238 or prefix that augments its behaviour?
239
240 Remarkably this is not a new idea. Intel's x86 `REP` instruction
241 gives the base concept, but in 1994 it was Peter Hsu, the designer
242 of the MIPS R8000, who first came up with the idea of Vector
243 prefixing. Relying on a multi-issue Out-of-Order Execution Engine,
244 the prefix would mark which of the registers were to be treated as
245 Scalar and which as Vector, then perform a `REP`-like loop that
246 jammed multiple scalar operations into the Multi-Issue Execution
247 Engine. The only reason that the team did not take this forward
248 into a commercial product
249 was because they could not work out how to cleanly do OoO
250 multi-issue at the time.
251
252 In its simplest form, then, this "prefixing" idea is a matter
253 of:
254
255 * Defining the format of the prefix
256 * Adding a `setvl` instruction
257 * Adding Vector-context SPRs and working out how to do
258 context-switches with them
259 * Writing an awful lot of Specification Documentation
260 (4 years and counting)
261
262 Once the basics of this concept have sunk in, early
263 advancements quickly follow naturally from analysis
264 of the problem-space:
265
266 * Predication (an absolutely critical component for a Vector ISA),
267 then the next logical advancement is to allow separate predication masks
268 to be applied to *both* the source *and* the destination, independently.

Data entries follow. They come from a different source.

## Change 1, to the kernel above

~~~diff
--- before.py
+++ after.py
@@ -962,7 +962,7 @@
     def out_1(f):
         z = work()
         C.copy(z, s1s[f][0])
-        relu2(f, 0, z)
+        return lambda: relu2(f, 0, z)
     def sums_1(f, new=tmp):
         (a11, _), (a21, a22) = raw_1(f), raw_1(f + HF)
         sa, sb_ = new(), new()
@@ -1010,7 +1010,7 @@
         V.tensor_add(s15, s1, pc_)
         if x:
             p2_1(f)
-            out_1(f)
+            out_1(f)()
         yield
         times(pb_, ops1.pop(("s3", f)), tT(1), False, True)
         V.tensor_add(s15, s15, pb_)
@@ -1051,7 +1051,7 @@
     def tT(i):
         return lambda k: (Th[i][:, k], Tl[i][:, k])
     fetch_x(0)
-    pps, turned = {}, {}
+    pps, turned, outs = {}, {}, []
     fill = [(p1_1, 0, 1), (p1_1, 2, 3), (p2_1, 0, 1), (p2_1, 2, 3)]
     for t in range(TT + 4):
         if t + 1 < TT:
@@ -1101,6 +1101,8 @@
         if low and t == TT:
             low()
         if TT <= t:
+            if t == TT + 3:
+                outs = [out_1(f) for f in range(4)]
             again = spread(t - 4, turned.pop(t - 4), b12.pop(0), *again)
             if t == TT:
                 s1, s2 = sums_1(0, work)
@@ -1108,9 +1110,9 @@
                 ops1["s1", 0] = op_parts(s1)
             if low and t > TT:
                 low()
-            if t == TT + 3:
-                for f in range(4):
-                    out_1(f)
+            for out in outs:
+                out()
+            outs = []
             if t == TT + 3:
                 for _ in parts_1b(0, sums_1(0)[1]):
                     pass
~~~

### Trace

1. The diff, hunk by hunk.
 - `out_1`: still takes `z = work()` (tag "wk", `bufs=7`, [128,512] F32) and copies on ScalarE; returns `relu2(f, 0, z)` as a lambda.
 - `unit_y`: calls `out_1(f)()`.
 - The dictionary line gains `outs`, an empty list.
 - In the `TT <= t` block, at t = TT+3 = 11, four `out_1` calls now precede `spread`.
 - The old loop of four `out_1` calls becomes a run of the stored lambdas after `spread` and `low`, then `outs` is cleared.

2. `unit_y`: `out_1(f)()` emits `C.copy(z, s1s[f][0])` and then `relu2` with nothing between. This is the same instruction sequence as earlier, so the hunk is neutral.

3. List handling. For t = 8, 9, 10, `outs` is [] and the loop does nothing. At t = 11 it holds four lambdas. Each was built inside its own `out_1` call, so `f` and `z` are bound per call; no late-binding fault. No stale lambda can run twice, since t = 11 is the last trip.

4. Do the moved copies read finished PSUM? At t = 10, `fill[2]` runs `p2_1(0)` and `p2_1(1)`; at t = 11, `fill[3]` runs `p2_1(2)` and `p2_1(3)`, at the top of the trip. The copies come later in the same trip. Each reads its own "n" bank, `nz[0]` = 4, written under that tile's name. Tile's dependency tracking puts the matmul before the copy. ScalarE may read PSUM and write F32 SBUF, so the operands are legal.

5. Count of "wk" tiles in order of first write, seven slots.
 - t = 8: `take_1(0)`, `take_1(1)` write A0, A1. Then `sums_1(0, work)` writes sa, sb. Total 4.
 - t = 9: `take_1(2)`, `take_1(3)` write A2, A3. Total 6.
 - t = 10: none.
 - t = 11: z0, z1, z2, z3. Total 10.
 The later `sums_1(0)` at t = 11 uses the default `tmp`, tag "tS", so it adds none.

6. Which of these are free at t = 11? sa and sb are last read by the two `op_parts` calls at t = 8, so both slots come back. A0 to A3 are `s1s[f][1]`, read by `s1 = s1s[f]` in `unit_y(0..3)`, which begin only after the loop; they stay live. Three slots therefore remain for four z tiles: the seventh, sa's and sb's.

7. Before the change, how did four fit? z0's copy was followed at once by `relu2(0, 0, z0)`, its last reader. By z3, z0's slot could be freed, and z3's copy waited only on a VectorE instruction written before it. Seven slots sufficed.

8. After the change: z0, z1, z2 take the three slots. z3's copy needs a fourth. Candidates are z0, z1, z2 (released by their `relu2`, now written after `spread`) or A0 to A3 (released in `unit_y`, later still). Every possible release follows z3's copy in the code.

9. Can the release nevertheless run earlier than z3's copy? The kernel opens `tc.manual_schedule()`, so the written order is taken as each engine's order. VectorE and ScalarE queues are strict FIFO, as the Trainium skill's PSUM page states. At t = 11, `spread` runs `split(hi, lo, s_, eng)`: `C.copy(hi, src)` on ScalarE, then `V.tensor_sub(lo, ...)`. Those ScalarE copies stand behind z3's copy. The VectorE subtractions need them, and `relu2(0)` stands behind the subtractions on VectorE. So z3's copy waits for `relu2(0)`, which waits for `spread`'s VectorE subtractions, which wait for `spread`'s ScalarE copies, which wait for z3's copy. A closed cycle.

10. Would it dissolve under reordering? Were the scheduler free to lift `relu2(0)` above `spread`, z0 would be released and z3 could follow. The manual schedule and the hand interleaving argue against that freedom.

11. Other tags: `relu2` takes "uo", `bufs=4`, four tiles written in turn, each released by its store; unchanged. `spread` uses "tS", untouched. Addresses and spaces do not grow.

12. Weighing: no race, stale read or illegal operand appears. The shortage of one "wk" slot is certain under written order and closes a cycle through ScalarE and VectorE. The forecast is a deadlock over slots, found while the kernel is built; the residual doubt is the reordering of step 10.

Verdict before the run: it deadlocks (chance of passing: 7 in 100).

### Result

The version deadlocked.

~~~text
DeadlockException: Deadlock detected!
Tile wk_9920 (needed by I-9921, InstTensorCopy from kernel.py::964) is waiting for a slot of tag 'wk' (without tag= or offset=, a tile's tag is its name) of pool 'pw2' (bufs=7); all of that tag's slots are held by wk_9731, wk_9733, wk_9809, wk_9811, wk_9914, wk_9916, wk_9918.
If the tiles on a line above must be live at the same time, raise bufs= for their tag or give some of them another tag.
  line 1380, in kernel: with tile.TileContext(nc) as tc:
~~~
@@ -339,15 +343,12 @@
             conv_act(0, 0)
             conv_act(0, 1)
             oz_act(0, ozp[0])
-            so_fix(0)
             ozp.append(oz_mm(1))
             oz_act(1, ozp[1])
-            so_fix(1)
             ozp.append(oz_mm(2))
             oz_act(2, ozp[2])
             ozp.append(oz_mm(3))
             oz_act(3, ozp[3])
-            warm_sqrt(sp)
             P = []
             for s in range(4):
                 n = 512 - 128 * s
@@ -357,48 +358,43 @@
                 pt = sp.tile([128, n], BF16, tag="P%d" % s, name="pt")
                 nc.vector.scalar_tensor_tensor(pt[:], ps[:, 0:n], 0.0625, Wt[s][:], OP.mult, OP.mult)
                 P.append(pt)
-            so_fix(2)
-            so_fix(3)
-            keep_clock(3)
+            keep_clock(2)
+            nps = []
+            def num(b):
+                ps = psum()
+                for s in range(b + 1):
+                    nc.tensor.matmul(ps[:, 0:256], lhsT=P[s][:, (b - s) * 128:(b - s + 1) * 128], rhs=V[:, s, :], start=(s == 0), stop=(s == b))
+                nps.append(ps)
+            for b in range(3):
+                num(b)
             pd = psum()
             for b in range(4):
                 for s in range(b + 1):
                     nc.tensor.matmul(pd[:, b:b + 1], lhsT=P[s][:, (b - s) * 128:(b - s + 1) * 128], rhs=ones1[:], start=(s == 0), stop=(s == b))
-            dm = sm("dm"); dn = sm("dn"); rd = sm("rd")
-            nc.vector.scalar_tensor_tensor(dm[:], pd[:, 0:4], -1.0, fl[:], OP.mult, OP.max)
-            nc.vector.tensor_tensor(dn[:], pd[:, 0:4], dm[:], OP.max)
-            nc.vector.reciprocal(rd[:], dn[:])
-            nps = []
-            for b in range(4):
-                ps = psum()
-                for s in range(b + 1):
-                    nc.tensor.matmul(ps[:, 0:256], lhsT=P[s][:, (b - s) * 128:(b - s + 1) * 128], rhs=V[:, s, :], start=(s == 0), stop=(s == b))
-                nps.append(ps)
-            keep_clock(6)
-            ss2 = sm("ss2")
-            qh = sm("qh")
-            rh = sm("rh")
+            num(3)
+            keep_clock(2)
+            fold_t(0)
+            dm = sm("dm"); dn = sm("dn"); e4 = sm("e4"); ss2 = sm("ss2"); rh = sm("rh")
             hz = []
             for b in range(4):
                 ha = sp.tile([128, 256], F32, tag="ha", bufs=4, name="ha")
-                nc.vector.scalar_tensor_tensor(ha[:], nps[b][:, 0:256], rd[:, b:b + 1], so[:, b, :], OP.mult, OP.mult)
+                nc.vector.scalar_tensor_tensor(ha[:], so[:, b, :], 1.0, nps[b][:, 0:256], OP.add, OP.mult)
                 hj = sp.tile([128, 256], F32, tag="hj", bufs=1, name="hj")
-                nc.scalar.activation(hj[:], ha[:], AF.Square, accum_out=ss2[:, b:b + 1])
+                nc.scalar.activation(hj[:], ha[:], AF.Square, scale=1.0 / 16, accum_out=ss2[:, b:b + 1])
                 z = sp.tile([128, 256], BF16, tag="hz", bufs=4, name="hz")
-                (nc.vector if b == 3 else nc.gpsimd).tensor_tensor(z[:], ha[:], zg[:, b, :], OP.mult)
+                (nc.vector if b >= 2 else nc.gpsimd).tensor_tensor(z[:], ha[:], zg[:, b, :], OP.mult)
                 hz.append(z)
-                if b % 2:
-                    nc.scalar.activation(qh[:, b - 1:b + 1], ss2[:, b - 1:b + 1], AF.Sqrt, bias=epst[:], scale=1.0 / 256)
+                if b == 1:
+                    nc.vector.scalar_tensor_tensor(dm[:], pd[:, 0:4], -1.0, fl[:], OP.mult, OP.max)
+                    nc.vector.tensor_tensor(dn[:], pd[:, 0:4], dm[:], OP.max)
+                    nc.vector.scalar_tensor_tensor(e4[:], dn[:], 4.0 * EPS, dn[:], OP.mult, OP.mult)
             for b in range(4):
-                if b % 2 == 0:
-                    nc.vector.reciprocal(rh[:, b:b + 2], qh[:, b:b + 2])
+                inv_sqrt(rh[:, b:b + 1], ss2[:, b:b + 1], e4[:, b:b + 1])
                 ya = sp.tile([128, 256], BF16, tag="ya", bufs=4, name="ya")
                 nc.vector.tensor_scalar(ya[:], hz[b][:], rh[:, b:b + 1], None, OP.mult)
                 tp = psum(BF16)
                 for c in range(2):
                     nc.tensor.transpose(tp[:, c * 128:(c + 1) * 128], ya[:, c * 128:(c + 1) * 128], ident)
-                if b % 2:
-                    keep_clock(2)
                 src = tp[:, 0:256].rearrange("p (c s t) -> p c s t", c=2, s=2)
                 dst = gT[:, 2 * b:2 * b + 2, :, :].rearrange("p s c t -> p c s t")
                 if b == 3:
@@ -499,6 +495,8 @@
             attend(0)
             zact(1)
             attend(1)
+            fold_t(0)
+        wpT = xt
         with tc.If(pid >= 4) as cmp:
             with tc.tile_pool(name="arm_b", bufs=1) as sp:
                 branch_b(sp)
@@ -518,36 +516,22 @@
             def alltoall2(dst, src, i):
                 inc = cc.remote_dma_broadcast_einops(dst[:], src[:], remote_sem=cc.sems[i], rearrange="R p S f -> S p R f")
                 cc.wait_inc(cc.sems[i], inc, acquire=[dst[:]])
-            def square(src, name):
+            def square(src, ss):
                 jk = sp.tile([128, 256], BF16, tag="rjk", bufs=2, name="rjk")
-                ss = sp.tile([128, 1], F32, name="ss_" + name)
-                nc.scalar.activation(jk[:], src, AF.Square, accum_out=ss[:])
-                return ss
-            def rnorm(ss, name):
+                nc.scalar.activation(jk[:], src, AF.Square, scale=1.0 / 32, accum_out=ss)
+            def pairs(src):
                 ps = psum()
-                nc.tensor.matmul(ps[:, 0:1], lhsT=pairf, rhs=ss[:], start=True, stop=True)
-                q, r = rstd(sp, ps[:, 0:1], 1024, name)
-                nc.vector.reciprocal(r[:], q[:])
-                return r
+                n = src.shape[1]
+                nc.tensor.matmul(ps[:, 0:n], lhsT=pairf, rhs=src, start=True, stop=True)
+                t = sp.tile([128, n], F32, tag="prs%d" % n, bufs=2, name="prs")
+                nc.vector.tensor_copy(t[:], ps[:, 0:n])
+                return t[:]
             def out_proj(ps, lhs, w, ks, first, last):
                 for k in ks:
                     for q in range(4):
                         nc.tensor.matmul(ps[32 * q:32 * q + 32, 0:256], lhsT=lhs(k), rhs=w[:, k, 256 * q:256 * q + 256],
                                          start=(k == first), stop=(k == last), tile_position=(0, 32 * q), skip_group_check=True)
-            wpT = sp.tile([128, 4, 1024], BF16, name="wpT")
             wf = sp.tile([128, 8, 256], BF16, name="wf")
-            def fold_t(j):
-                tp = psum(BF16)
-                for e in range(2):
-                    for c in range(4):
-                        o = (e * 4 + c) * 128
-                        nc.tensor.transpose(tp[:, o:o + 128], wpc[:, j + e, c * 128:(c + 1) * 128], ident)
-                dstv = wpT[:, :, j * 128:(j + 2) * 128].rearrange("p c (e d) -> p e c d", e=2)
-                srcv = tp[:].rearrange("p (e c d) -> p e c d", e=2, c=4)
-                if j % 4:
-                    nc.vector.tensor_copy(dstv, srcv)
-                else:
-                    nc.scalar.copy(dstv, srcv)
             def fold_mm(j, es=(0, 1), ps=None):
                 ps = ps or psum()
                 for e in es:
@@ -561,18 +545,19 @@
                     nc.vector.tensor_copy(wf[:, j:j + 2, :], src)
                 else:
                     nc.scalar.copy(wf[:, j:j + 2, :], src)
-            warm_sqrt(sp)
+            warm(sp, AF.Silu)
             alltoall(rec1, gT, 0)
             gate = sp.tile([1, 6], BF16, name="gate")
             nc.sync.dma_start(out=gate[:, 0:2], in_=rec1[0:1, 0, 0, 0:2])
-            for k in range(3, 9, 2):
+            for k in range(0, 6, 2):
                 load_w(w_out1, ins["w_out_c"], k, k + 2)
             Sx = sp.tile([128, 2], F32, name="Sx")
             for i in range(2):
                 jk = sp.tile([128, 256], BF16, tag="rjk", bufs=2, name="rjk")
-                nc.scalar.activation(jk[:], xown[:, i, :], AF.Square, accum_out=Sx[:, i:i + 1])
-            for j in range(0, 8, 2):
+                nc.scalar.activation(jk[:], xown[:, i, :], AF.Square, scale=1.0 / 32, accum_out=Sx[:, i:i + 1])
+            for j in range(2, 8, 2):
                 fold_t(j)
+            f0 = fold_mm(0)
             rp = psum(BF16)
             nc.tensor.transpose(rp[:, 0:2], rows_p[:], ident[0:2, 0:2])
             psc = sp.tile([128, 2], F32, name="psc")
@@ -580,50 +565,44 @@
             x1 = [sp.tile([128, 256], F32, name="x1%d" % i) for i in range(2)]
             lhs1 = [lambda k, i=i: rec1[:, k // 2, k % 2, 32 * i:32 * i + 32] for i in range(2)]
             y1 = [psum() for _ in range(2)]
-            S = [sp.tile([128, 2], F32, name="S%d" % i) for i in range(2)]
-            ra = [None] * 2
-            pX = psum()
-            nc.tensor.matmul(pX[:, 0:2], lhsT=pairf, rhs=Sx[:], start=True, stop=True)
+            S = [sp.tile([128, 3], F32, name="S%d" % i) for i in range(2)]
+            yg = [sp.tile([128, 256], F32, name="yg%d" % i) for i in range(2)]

269 * Element-width overrides: most Scalar ISAs today are 64-bit only,
270 with primarily Load and Store being able to handle 8/16/32/64
271 and sometimes 128-bit (quad-word), where Vector ISAs need to
272 go as low as 8-bit arithmetic, even 8-bit Floating-Point for
273 high-performance AI.
274 * "Reordering" of the assumption of linear sequential element
275 access, for Matrices, rotations, transposition, Convolutions,
276 DCT, FFT, Parallel Prefix-Sum and other common transformations
277 that require significant programming effort in other ISAs.
278
279 **What is missing from Power Scalar ISA that a Vector ISA needs?**
280
281 Remarkably, very little.
282
283 * The traditional `iota` instruction may be
284 synthesised with an overlapping add, that stacks up incrementally
285 and sequentially. Although it requires two instructions (one to
286 start the sum-chain) the technique has the advantage of allowing
287 increments by arbitrary amounts, and is not limited to addition,
288 either.
289 * Big-integer addition (arbitrary-precision arithmetic) is an
290 emergent characteristic from the carry-in, carry-out capability of
291 Power ISA `adde` instruction. `sv.adde` as a BigNum add
292 naturally emerges from the
293 sequential chaining of these scalar instructions.
294 * The Condition Register Fields of the Power ISA make a great candidate
295 for use as Predicate Masks, particularly when combined with
296 Vectorised `cmp` and Vectorised `crand`, `crxor` etc.